**TASK OBJECTIVE:** Say how many lines in the data below contain the word "first", and give no other text.
------------------------------------------------------------------------
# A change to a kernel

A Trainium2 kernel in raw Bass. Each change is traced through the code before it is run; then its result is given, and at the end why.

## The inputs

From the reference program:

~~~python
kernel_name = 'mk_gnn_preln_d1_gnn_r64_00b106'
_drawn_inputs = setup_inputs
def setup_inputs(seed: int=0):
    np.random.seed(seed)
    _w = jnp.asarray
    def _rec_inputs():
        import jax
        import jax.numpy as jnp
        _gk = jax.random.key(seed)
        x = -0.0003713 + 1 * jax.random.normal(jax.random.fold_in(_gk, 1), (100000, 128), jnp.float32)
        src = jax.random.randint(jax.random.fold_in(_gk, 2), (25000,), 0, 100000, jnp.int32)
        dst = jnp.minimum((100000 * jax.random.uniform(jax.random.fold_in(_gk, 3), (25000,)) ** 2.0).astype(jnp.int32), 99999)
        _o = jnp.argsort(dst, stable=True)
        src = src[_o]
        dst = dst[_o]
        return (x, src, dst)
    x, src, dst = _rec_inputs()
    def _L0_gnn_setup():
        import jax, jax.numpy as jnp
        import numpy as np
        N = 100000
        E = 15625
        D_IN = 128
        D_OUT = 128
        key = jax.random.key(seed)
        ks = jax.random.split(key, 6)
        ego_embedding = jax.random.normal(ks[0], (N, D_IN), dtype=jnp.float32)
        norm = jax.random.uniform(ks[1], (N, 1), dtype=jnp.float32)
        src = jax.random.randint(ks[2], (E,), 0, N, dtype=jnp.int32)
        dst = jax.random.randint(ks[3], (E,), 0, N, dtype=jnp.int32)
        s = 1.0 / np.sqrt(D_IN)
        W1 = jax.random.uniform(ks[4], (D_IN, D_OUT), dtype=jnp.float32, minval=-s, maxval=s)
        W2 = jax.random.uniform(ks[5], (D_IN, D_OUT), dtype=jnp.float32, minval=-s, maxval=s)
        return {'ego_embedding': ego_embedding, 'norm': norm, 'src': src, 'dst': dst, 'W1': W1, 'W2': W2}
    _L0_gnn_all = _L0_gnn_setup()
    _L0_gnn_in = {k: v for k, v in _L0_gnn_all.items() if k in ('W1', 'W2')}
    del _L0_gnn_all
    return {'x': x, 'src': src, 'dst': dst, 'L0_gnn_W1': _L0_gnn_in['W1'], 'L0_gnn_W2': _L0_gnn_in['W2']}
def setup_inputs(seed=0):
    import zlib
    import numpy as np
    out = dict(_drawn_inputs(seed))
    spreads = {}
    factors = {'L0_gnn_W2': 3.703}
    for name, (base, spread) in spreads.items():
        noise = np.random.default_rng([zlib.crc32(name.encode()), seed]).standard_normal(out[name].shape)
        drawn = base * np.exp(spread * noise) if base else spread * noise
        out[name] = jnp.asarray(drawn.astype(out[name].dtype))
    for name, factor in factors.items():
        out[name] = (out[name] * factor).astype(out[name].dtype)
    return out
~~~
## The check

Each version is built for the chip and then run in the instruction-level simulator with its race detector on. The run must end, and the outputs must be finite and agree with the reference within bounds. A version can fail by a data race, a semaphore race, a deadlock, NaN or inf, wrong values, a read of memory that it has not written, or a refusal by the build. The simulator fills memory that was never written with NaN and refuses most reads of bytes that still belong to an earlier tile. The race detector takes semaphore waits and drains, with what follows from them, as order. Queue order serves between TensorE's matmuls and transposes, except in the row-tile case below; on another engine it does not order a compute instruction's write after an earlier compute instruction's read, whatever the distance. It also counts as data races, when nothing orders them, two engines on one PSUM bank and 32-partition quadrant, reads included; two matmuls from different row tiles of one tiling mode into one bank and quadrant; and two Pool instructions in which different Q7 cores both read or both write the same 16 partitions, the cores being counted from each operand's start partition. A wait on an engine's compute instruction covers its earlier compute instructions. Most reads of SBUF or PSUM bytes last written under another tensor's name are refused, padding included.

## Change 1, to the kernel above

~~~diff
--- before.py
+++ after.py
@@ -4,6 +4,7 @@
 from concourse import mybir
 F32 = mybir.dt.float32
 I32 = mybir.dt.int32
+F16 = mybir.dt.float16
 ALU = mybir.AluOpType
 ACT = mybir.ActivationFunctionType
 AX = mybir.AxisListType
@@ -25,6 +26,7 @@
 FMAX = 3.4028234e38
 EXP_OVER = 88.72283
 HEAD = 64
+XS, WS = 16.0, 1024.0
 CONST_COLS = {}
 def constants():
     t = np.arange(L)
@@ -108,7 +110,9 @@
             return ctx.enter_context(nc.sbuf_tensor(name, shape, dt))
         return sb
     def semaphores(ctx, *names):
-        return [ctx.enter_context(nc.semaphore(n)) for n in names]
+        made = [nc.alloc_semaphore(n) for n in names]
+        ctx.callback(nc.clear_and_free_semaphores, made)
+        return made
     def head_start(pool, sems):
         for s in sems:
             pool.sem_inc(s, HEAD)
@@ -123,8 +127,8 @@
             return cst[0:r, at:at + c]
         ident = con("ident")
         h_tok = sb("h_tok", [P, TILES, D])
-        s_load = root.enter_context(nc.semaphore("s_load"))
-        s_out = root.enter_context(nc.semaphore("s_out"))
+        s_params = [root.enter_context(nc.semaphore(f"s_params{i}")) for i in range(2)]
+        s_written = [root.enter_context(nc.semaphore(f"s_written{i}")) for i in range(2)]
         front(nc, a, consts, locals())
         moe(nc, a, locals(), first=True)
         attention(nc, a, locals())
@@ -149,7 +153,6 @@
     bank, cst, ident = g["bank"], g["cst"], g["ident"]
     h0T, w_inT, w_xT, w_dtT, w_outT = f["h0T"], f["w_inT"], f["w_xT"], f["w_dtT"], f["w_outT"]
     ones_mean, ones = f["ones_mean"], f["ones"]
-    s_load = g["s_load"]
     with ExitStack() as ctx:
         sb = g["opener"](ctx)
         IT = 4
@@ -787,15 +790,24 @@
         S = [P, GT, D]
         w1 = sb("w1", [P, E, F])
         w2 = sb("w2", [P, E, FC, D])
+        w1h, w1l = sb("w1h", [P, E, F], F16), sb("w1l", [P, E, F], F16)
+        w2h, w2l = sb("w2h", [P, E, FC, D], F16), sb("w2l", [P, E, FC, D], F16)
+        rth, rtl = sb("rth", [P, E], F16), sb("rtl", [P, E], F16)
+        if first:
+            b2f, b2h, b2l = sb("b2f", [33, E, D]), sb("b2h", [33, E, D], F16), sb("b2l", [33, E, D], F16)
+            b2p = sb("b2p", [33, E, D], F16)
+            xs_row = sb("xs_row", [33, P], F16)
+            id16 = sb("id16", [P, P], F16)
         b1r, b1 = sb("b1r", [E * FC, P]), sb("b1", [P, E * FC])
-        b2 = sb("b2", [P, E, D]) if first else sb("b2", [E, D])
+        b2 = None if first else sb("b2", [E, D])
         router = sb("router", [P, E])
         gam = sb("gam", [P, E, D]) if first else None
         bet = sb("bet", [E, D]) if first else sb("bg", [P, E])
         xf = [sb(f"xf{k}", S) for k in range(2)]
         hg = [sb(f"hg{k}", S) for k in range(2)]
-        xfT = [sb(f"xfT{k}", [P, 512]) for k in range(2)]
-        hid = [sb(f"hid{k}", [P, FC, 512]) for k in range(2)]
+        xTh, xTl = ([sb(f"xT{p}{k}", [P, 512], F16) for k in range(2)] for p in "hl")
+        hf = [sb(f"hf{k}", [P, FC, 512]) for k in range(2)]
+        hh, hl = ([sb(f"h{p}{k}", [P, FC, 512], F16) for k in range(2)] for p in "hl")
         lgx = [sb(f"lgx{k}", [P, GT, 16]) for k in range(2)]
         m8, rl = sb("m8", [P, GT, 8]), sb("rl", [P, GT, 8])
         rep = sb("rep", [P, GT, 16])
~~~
------------------------------------------------------------------------
**RESPONSE BOX:** 6